Every morning for three months, he got out of bed at 5:30 a.m., arrived at the arena at 6:15 a.m. and jumped on the ice from 7 a.m. to 8:30 a.m. with a power skating coach from Gatineau, Guy Desjardins.

It wasn’t just me, there was Olivier Nadeau, who was also coming back from an operation. We really pushed each other, whether in the gym or on the ice.

Antonin Verreault

Verreault returned to the game at the end of November, only to receive a puck in the face some 20 games later. Again, jaw surgery was necessary. He missed three more weeks of play.

The young man finally scored 10 goals and 19 assists in 38 season games last year, then 9 points in 13 playoff games with one of the best teams on the circuit. After missing the majority of the season, however, he had to settle for a supporting role.

When the year ended, Verreault asked to be traded so he could help another team win, rather than being part of the Olympic youth movement. That’s exactly what he’s doing this season with the Rouyn-Noranda Huskies, who were fourth in the Cecchini circuit at the time of writing.

Pleasure

For the first time in a long time, Antonin Verreault can play a full season. As soon as he arrived in Rouyn, “he just had fun going on the ice,” he tells us. As for the statistics, they are the fruit of all the work done over the last two years. The fruit of his perseverance. Here he is today, the QMJHL’s leading scorer, with 93 points in 57 games.

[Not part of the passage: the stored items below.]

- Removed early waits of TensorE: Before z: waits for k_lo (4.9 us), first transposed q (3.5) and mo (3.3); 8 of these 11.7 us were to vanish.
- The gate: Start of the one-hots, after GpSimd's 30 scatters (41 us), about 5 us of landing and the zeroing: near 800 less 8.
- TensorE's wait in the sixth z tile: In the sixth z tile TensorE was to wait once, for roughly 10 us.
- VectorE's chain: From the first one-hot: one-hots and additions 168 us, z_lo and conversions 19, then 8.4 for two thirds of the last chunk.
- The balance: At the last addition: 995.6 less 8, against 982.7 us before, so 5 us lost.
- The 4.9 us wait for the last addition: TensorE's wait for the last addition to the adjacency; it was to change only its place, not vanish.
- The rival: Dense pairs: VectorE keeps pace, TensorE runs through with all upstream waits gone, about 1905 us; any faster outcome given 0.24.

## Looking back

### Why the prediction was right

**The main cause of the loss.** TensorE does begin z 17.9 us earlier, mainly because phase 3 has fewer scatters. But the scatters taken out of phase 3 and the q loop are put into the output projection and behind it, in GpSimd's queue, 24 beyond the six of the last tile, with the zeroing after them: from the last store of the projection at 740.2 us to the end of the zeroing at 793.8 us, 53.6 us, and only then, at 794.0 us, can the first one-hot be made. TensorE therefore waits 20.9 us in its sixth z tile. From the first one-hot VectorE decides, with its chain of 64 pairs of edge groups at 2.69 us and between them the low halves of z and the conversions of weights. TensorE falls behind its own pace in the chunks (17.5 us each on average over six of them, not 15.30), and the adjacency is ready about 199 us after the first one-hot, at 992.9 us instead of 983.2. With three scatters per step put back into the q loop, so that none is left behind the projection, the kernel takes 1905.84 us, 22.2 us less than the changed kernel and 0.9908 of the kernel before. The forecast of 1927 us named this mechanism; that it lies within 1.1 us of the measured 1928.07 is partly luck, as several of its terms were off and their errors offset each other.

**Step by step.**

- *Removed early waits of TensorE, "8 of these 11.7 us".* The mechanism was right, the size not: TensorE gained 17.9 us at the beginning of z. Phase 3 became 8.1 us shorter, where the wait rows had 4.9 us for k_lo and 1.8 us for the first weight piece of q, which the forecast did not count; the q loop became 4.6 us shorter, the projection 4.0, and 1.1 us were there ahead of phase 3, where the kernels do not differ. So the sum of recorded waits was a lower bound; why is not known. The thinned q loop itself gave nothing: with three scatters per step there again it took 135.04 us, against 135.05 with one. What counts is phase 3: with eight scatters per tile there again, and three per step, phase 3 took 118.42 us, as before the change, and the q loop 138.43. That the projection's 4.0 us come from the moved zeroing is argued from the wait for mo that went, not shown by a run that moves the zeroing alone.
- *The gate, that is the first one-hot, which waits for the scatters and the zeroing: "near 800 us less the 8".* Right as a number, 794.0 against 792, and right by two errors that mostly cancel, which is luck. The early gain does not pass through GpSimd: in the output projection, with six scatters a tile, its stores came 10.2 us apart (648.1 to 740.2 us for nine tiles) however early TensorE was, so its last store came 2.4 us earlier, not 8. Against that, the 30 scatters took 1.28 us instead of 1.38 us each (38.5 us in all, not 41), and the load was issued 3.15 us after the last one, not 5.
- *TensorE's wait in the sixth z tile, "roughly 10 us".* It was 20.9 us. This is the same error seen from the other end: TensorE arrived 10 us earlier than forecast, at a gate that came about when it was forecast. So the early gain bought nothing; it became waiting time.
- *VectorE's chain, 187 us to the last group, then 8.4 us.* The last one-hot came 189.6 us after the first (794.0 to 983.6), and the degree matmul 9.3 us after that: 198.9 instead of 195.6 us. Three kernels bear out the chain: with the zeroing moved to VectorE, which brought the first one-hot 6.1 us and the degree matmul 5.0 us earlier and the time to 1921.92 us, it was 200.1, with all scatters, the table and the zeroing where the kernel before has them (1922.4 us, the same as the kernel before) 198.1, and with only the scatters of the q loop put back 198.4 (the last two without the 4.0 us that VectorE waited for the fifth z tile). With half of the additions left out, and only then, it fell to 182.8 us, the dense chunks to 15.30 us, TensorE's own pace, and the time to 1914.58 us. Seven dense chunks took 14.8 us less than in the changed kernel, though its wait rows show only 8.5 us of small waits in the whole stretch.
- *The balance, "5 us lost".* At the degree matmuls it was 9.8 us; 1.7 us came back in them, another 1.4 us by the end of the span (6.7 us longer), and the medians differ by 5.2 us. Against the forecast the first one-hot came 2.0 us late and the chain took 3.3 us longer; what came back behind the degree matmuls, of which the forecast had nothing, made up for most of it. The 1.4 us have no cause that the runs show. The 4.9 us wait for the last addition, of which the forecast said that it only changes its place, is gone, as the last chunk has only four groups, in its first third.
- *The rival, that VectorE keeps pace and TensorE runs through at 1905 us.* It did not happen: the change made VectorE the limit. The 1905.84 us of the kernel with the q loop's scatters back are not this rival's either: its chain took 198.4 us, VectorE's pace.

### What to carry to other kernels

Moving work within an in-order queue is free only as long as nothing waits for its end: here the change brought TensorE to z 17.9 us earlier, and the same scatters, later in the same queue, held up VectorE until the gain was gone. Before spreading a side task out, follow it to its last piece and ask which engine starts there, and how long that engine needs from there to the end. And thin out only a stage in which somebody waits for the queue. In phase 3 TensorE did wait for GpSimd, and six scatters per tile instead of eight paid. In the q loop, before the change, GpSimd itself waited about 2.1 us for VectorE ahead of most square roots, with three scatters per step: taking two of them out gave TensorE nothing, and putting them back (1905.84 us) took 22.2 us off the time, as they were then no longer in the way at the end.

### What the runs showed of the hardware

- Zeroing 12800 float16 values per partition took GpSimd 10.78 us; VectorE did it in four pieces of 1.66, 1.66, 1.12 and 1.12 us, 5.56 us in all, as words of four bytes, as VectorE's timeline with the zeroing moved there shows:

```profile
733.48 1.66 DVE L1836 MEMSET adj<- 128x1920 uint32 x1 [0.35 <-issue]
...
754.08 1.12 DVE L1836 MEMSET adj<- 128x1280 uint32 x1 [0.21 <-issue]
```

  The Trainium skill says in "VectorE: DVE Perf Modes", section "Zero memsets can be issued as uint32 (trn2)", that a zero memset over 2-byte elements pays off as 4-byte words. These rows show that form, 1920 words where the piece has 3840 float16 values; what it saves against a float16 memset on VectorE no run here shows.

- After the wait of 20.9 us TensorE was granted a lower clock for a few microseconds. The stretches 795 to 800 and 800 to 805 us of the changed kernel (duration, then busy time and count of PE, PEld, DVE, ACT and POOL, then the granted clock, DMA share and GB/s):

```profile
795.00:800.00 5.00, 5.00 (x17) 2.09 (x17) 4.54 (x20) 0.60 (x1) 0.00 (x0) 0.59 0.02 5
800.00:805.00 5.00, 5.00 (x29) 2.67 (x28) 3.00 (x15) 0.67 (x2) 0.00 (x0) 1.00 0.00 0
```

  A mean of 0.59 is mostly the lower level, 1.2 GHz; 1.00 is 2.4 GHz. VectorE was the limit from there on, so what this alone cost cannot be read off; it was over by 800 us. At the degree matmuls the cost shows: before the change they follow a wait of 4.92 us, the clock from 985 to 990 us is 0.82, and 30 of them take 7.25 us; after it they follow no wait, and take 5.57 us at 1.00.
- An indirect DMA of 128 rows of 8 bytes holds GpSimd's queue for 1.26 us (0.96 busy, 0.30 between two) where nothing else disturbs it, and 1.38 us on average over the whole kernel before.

As for what happens next, who knows what might happen? In hockey, all the paths are different. Antonin Verreault knows it now.

“Coaches often say that the game is fair [fair] when you play the right way, he said. I think it’s the same thing in life: when you do things the right way, it often comes back to you. »

And clearly, he owes a lot more to his resilience than to the Sidney Crosby video.